We had a phone consult with our RE yesterday and there's a whole new plan. Our first IVF last May, when I got pregnant with Wyatt, our embryo quality was much better. The RE basically says that he doesn't know why there was such a drastic change, but he's completely changing my protocol. He thinks that the quality of the embryos has to do with my different response to the stims this time. So, my plan goes from 225 of Gonal f to 375 of Gonal f?!? That's quite a change if you ask me. He also added Luveris into the mix, but I don't remember the exact dosing of that.
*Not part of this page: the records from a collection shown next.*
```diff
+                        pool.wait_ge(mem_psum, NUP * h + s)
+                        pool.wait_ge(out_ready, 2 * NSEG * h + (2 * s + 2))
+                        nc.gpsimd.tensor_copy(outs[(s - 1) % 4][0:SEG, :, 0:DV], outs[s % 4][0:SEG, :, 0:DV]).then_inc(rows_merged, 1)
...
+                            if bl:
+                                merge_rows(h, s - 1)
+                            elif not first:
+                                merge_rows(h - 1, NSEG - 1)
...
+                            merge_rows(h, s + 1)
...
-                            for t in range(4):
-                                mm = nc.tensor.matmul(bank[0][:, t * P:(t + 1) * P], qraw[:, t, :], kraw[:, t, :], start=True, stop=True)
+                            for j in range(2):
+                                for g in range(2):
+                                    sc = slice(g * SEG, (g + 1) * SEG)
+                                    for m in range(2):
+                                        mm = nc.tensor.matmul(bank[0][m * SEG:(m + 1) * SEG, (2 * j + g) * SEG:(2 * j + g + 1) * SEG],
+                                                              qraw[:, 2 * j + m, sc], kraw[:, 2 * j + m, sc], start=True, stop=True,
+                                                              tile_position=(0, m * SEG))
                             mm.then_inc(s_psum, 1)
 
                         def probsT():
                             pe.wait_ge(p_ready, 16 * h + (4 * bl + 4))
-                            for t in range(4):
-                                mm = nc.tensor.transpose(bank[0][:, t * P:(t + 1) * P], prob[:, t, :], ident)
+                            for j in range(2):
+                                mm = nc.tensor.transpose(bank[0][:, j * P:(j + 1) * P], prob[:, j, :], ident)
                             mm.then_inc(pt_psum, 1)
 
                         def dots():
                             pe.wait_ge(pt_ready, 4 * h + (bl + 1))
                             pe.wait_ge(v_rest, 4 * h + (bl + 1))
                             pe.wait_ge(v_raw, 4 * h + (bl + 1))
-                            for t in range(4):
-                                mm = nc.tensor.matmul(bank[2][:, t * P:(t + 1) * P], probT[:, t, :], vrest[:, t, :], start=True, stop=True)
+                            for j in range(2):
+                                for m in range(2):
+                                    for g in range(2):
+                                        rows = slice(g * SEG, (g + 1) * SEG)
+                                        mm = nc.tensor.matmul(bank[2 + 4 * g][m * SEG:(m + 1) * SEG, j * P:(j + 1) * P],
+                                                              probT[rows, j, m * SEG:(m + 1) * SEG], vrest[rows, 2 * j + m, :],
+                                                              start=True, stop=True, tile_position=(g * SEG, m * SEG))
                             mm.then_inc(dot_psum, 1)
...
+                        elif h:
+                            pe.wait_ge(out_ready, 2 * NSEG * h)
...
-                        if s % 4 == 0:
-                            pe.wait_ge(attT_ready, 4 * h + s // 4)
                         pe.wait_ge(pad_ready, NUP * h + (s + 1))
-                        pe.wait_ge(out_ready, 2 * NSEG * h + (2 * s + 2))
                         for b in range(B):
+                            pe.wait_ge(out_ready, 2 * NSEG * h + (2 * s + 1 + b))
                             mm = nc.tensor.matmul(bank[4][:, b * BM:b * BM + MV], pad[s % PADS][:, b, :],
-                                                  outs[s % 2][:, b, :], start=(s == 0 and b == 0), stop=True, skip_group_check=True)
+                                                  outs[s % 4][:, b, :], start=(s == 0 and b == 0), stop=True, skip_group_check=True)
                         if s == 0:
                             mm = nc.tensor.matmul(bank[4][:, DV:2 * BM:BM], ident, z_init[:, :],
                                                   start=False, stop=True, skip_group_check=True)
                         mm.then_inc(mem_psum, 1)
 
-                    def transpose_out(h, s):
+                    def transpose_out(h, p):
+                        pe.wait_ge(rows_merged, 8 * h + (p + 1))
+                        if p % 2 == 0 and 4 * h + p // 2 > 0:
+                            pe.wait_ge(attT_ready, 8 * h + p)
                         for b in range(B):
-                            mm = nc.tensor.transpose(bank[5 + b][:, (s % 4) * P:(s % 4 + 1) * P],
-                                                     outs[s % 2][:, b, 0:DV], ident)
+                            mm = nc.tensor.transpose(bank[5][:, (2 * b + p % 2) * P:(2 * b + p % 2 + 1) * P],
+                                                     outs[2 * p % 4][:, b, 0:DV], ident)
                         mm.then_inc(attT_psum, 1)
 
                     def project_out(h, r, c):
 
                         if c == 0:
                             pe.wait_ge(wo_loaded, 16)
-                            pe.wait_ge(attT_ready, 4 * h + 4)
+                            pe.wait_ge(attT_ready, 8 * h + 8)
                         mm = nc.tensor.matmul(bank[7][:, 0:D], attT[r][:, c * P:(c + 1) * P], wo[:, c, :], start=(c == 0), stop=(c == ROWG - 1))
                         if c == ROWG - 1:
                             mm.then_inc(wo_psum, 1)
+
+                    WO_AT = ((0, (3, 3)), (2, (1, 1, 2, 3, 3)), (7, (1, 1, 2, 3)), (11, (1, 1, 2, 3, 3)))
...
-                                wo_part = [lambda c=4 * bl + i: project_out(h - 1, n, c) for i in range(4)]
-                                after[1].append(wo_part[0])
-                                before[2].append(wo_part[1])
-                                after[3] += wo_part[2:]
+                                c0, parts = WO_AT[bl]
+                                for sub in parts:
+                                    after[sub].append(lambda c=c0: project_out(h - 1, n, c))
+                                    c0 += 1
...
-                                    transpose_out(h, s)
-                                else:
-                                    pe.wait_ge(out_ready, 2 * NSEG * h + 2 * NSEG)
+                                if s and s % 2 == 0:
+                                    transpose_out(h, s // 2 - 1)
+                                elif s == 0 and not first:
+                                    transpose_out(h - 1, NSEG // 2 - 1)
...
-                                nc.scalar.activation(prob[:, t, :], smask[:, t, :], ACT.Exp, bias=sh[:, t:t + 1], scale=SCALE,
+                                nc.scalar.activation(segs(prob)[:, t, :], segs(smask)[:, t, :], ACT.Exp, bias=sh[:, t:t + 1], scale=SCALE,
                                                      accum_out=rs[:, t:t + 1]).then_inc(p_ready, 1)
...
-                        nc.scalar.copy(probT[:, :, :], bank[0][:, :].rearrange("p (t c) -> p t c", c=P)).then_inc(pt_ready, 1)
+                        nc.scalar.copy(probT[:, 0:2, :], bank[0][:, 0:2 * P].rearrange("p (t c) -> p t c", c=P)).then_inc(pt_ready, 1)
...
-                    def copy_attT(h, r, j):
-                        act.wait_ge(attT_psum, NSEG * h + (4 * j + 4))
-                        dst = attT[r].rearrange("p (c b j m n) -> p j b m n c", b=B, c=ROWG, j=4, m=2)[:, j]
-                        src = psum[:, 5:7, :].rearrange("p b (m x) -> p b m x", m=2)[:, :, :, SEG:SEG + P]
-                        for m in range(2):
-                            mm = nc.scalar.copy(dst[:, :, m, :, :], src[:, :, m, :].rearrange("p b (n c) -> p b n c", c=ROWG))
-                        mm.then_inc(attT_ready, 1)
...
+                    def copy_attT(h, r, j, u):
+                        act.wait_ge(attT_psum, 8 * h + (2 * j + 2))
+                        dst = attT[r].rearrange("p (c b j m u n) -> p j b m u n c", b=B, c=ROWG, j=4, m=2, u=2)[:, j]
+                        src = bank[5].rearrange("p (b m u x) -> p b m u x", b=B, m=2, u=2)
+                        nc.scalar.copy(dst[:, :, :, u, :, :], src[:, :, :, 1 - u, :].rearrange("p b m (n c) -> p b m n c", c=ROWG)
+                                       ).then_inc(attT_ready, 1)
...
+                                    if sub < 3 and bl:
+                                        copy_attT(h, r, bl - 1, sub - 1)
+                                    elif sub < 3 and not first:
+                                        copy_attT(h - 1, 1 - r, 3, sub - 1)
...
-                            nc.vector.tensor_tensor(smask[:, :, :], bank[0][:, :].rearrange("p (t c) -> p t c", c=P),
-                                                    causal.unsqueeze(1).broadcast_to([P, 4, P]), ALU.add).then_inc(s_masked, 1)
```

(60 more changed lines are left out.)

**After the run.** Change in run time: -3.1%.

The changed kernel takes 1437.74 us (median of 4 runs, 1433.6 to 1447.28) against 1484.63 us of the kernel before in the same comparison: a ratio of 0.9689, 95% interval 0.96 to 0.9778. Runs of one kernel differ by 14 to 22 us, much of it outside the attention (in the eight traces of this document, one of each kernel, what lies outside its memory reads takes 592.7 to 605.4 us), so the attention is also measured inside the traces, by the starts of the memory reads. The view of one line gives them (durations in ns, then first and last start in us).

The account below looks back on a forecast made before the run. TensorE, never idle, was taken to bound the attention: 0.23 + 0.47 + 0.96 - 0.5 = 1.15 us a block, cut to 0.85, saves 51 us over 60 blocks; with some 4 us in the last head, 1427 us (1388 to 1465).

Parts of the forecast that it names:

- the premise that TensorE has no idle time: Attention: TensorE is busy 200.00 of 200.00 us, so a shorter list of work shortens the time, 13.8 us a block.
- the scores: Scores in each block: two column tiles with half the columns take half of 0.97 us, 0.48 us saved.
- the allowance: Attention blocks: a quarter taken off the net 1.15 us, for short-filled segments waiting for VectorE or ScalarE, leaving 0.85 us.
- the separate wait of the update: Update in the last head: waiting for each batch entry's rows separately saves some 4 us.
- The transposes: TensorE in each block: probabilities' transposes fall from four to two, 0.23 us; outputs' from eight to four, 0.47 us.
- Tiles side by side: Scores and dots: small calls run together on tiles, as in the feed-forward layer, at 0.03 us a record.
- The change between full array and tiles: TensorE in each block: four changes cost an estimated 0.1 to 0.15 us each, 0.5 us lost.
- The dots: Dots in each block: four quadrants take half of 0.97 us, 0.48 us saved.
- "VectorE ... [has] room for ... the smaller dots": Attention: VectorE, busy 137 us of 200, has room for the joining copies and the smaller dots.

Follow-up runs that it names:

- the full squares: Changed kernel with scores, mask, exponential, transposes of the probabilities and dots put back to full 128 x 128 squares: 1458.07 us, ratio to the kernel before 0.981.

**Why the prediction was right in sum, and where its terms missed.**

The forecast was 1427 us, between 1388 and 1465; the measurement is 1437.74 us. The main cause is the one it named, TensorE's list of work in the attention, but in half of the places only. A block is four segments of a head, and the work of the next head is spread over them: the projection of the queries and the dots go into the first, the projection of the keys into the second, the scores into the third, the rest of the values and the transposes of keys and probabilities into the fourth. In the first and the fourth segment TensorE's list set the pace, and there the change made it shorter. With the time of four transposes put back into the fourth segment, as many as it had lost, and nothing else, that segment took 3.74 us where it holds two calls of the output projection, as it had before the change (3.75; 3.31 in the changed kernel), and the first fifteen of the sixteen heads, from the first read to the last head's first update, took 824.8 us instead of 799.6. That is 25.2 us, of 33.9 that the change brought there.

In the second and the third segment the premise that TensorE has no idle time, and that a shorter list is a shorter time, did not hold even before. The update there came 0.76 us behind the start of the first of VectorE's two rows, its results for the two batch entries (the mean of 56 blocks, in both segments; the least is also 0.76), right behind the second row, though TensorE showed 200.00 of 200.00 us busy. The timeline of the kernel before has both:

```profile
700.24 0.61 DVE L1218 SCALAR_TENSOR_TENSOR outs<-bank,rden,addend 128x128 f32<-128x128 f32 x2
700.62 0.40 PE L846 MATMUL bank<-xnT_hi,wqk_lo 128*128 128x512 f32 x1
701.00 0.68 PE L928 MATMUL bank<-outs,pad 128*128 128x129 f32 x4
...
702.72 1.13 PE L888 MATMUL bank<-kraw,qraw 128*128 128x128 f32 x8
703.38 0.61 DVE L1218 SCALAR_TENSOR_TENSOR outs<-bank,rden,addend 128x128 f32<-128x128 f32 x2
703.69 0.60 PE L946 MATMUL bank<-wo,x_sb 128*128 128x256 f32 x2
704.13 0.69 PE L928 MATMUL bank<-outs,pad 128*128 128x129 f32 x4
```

He likened the way they stim you to the fertilizer you might use in a garden.

I also wasn't sure how long I'd have to wait to start my next cycle, but he said that once I get my period (And I just did! So, tomorrow will be day 1), I'll start the Lupron on Day 21. That puts us at the 24th. I have a good feeling about this cycle. And I plan on really trying to go into it more relaxed than last time. My main goal between now and then is to lower my stress level. I'm going to try to get some gardening work done for my customers which will be good exercise as well as making some money!

Looking forward...

Saturday, February 6, 2010

Nothing Worse...

My grandmother always says "Nothing worse.". She will say this in reference to ridiculous things. Like the mailman never closes the mailbox- "Nothing worse.".

My mother told me the other day that she had a long talk with someone she works with. He and his wife have a beautiful two year old baby girl. She told him about Wyatt and about our journey with IVF. He told my mother that he and his wife went through 6 IVF cycles. She had 5 miscarriages. One was as late as 16 weeks. And now they have a beautiful baby girl. He told my mother to tell me that this is the hardest thing that we will ever go through. And to take solace in this. To know that life will be downhill from here. My mom didn't get it at first. But the minute she said it, I thought...."Nothing worse." Because there is nothing worse. And he's right, I draw strength from what we've been through and what we're going through every day. I know there will be other hard times, but I feel like if I can get through loosing my child, I CAN get through anything.